Pubblicato da il 18 Luglio 2013

La scoperta di antichi documenti  cambia la storia ed è occasione per riconciliare due comunità.

 1-Volta

Intorno al 1255 a Castel della Pieve della Diocesi di Chiusi e giurisdizione di Perugia, Mostiola, moglie di Antonio Villa, rimane in stato interessante e come tutte le madri del mondo viene presa da apprensione per un sogno ricorrente in cui partoriva un bambino che portava sulle spalle una chiesa diroccata.

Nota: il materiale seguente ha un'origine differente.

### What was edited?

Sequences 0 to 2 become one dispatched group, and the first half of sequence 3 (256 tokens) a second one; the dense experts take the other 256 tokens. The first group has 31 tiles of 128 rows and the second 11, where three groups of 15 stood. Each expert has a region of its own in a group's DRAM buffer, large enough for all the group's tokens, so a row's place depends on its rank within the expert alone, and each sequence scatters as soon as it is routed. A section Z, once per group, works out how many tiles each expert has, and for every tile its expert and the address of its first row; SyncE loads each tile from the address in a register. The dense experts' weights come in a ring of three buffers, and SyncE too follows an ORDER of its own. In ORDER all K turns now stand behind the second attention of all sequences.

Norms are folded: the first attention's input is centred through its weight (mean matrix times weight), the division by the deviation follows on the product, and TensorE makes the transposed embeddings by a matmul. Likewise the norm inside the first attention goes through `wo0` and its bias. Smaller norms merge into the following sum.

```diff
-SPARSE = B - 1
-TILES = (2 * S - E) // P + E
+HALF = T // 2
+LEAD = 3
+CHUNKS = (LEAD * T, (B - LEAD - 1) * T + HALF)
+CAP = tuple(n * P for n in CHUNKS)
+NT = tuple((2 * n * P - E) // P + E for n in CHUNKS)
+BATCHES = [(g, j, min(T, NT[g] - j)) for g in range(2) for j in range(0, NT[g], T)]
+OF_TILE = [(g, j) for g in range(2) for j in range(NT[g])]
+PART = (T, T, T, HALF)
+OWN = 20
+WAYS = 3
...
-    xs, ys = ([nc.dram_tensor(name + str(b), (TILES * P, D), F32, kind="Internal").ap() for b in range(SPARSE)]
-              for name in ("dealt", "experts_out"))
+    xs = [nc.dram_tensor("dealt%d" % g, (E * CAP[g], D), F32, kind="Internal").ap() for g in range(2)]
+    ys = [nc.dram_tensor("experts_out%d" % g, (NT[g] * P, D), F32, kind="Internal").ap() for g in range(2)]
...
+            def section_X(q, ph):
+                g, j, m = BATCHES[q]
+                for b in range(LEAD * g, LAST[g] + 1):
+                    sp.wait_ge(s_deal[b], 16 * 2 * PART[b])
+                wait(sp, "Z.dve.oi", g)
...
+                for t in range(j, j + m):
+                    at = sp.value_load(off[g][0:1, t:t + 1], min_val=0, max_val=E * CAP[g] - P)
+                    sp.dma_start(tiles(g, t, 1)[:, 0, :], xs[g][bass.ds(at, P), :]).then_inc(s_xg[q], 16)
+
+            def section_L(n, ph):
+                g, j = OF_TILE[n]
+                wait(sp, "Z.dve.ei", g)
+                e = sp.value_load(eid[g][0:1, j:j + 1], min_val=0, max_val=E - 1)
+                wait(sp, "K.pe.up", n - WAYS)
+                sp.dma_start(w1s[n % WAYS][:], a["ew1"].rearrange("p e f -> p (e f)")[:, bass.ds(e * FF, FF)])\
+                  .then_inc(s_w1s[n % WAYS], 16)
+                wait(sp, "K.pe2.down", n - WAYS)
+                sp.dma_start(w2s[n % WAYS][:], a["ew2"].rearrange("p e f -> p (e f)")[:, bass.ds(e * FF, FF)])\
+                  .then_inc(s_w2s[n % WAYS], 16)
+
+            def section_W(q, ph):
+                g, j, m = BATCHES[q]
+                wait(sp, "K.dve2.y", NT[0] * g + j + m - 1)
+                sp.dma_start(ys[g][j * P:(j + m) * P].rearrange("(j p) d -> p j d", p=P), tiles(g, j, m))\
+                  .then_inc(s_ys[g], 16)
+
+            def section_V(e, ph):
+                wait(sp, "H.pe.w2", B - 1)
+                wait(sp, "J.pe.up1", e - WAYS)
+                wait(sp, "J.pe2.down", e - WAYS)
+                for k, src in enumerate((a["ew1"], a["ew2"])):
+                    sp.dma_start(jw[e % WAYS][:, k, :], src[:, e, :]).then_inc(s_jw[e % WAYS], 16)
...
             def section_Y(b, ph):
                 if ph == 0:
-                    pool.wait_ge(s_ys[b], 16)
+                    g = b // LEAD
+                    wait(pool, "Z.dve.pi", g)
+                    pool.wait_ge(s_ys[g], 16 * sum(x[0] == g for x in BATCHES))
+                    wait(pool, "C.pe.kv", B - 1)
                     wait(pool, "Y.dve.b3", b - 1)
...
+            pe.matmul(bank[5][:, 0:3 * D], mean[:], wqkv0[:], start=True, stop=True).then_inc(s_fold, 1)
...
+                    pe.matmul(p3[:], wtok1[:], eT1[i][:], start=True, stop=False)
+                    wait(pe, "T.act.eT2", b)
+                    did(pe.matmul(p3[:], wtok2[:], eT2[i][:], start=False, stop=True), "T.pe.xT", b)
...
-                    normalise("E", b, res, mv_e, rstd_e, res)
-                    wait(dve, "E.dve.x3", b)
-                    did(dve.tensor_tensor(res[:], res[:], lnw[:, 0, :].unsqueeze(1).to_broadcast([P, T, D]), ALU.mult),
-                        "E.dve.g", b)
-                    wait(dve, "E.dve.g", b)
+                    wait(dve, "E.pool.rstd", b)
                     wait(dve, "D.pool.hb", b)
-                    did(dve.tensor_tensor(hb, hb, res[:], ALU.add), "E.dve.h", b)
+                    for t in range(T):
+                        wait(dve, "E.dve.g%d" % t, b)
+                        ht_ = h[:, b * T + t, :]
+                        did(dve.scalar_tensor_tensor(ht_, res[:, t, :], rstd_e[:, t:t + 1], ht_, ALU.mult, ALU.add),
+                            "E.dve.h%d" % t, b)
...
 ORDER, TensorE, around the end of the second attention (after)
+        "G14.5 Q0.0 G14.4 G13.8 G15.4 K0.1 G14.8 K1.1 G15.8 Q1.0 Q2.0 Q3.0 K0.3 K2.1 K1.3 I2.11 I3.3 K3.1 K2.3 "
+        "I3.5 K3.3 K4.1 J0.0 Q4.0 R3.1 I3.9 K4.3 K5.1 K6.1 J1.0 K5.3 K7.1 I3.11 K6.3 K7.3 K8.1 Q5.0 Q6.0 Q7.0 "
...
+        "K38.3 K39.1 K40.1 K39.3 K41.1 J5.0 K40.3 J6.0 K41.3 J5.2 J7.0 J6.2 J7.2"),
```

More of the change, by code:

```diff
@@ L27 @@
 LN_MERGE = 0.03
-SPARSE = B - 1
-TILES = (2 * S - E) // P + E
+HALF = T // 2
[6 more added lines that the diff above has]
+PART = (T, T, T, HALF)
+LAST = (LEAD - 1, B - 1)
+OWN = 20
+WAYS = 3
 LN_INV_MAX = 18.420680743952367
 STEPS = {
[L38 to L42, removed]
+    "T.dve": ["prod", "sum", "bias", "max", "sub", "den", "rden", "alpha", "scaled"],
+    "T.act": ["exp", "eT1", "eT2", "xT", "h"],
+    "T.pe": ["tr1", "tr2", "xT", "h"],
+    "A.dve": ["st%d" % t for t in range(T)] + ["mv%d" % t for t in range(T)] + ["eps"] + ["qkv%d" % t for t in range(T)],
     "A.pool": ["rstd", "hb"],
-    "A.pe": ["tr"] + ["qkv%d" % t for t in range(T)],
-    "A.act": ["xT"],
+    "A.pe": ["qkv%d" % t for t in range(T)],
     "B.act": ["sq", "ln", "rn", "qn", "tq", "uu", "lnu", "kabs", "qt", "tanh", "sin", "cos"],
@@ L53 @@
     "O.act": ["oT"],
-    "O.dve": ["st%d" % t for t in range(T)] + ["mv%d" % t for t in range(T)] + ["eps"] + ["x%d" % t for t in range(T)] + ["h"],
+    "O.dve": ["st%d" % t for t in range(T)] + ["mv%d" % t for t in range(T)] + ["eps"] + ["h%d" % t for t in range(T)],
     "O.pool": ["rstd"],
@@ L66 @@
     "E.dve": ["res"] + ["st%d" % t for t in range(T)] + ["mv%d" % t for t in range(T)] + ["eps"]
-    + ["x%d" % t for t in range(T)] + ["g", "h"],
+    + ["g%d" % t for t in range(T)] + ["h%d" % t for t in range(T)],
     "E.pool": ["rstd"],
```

Per saperne il significato si rivolge ad un eremita mendicante che in quei giorni chiedeva l’elemosina proprio a Castel della Pieve. Questi interpreta il sogno in chiave mistica (e non poteva essere diversamente) e le dice che partorirà un figlio      che avrebbe ricostruito una chiesa e sarebbe stato un uomo di grande santità.

Mostiola si sente rassicurata da questa interpretazione e quindi si rasserena. Giunta però al parto, la sera prima, sogna un giglio rosso e pensandolo un cattivo presagio viene presa di nuovo da una profonda malinconia.

Quando finalmente le nasce il figlio calma le sue paure e gli mette il nome di Giacomo.

Alla nascita di Giacomo è Vescovo della Diocesi di Chiusi Pietro III De Peridio (1248-1260), poi diviene Vescovo Raynerius II (1260-1272) che è una persona mite e non compie nessun atto notevole, infine viene nominato Pietro IV (1273-1299) che da arciprete della cattedrale viene promosso Vescovo di Chiusi da papa Gregorio X, il 17 aprile 1273.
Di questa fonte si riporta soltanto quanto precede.